[Task goal]:
Go through the data below and count every line that has the word "span". Return only the count.

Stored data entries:
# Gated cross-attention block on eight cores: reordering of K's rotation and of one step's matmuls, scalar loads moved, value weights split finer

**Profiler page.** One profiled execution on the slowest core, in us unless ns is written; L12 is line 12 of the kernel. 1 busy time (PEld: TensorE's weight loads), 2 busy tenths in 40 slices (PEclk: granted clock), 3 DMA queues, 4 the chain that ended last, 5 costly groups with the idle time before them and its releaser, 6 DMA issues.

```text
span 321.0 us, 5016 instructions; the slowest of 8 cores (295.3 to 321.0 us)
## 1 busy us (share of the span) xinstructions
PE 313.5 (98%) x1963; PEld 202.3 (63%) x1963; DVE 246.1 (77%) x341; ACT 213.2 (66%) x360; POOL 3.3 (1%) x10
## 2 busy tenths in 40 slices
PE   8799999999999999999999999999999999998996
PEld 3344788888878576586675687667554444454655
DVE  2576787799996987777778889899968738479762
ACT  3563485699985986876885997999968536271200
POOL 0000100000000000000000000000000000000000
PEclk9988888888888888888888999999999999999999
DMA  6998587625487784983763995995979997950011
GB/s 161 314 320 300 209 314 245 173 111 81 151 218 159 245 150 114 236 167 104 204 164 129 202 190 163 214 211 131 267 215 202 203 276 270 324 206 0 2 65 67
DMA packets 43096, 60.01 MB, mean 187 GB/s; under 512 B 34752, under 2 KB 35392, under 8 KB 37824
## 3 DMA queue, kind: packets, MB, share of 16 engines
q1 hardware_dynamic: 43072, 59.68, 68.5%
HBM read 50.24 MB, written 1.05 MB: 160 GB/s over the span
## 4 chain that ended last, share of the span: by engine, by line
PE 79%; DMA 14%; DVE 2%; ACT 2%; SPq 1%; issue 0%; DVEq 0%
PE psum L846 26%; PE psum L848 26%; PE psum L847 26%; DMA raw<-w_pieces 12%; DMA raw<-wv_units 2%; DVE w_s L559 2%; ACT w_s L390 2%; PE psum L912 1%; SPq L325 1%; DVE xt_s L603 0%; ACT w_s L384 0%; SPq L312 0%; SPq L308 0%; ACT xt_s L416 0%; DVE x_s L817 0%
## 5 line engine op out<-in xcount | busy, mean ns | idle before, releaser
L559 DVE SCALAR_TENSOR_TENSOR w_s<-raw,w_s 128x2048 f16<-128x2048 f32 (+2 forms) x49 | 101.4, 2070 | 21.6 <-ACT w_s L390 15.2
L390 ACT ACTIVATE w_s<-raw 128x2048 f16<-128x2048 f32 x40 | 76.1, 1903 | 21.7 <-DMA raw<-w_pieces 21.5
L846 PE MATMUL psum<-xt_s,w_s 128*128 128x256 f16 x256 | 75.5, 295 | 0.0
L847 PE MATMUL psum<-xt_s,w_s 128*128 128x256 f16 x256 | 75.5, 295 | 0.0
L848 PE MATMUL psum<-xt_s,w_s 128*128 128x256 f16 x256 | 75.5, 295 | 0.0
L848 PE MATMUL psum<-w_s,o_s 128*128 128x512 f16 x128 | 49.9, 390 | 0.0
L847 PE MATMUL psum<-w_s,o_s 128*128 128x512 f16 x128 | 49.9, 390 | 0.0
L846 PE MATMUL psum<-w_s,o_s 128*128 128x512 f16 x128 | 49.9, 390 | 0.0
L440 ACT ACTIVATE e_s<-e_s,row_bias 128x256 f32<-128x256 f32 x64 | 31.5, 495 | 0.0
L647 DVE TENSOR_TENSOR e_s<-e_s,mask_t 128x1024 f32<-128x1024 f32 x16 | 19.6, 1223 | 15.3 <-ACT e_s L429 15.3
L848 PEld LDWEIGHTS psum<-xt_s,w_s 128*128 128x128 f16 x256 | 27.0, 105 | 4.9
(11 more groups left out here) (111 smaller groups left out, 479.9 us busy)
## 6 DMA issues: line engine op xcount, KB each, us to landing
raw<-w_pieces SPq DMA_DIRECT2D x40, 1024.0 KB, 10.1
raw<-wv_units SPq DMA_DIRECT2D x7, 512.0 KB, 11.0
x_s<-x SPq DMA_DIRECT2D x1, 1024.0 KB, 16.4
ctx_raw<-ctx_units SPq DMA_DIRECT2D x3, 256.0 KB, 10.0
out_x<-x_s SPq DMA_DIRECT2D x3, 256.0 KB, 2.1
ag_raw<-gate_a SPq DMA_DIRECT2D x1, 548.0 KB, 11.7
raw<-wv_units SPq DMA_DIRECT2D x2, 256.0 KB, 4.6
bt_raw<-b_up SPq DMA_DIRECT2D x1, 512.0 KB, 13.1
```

[Solution for this problem]:
4